I noticed if you call cudaMalloc from a thread ( and save the pointer ) and then you use/access the returned pointer from other CPU thread returns cudaBadDevicePointer error on cudaMemcpy… any explanation why pls?
Also have other question… can I create the CUDA device ( well, cudaSetDevice really ) from a thread and then call cudaMemcpy/fire kernel/etc from other thread?
CUDA 2.0 now has a Context Management API (section 188.8.131.52 of the CUDA Programming Guide).
A CUDA context can be bound/unbound to different host threads. But note that all resources and actions (i.e. CUDA API calls or launches) still must be performed within the same CUDA context that allocates the resources. Passing a CUdeviceptr between two CUDA contexts is not currently supported. For more information, refer to the threadMigration CUDA SDK example for an example on how to use this API.
Long story short from my digging, its the fact that CUDA just doesn’t implement this functionality.
I’ve run into issues as well while trying to get the same data to multiple cards, and I don’t want to allocated pinned memory (nor can I given the size of the data). From what I can tell on Linux, the CUDA runtime library has an open file descriptor to /dev/nvidiactl and one to whatever the thread’s current device is, say /dev/nvidia0 if you did cudaSetDevice(0).
When you call cudaMallocHost, it performs one undocumented ioctl to the device and two undocumented ioctls to nvidiactl.
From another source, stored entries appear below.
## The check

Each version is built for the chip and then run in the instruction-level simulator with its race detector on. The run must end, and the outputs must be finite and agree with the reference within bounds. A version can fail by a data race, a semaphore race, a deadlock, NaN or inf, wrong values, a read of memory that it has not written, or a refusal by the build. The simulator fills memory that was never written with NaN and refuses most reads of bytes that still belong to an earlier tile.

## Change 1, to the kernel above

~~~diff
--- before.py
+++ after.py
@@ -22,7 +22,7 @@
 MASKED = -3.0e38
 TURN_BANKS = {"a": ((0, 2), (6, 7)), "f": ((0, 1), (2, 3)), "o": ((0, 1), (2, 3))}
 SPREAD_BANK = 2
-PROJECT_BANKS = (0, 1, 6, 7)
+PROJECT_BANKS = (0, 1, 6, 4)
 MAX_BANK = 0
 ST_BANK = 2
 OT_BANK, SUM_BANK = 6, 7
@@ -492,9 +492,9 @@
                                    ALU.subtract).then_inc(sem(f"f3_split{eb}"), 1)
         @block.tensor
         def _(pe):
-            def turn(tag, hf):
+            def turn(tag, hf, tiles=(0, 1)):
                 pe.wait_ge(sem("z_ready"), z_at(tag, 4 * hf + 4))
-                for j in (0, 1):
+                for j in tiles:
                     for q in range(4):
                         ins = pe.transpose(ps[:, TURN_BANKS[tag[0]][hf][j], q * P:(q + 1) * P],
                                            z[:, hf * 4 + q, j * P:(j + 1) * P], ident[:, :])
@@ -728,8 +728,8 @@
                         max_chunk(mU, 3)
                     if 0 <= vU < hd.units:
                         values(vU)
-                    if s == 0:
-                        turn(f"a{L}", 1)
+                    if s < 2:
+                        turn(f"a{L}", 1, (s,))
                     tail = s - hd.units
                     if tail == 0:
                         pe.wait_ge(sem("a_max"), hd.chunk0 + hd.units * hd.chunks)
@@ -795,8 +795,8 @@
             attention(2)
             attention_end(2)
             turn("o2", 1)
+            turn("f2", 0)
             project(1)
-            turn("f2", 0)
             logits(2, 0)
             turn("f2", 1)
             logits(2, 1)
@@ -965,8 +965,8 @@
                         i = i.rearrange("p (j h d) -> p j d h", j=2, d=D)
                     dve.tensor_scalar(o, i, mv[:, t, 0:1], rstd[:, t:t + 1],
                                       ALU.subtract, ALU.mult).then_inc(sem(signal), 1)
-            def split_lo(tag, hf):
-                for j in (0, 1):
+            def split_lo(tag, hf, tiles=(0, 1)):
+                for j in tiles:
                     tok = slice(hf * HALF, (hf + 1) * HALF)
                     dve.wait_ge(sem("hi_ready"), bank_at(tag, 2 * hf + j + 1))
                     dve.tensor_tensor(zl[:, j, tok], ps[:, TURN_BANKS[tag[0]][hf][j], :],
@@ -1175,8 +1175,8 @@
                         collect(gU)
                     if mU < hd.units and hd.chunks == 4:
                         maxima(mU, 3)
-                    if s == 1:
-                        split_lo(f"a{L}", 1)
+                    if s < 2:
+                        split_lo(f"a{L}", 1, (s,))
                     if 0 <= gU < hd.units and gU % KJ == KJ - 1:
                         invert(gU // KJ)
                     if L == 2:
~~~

Then it calls mmap(2) specifying the file descriptor of the device and an offset which I’m assuming is returned by one of the ioctl’s.
Where fd 5 is /dev/nvidia0 and fd 3 is /dev/nvidiactl, and cudaMallocHost was asked to allocate 256mb.
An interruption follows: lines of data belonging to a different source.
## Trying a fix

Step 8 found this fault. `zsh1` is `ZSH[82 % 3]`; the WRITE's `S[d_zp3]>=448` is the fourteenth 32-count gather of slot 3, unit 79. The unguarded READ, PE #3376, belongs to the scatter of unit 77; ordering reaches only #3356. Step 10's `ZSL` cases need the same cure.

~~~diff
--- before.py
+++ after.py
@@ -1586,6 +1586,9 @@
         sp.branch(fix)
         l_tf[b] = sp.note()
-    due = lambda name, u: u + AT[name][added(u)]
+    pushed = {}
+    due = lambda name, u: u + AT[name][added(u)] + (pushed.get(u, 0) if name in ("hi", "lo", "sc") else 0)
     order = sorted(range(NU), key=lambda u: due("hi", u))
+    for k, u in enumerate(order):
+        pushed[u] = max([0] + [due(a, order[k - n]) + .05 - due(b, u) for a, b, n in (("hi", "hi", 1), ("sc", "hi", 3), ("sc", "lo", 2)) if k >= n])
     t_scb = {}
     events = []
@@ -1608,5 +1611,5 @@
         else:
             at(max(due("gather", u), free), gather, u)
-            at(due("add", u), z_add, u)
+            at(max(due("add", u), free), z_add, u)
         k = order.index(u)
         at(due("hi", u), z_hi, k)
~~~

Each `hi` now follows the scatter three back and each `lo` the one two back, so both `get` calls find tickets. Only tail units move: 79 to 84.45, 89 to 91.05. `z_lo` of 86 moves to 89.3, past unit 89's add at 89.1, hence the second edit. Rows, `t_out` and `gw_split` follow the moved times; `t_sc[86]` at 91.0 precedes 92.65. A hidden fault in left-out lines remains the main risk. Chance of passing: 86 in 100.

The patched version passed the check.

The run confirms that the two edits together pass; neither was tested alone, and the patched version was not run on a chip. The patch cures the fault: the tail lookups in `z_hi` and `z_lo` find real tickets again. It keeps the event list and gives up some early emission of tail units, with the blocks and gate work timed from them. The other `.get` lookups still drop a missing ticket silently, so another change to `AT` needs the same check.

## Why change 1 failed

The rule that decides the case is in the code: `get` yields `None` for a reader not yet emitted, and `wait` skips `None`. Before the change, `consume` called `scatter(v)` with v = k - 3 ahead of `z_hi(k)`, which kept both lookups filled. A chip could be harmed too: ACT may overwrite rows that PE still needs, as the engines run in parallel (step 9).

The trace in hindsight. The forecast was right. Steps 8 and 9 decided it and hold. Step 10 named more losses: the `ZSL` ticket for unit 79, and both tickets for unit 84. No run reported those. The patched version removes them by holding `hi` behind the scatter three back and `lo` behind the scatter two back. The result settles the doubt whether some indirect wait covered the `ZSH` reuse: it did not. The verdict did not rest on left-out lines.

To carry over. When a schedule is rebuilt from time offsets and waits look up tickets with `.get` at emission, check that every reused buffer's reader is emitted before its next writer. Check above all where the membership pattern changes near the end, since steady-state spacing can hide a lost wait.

Now it would seem that adding to the cuda runtime to request an I/O region just as the 3 ioctls do (or what I’m guessing they do) then doing an mmap and specifying a base address which is supplied by the user (the one that is desired to be shared) the driver could then say “hey I’m reusing this address and its all setup for me so I’ll use it”. If anyone at nVidia on the CUDA team wants pointers as to how I’d see doing this, feel free to email me. I’d really like a clean fix for this.
Time to get preachy. At this point I’ve done a lot of dev on CUDA and I’ve got an ever growing list of feature requests. Namely the design of CUDA seems far too abstracted from the hardware. There is a fine balance of non-disclosure of IP and functionality for performance and usability that has to be maintained. CUDA leans too far to the former.
What CUDA needs to make it scalable for scientific computing:
Shared pinned host memory for multi-GPU (the problem mentioned)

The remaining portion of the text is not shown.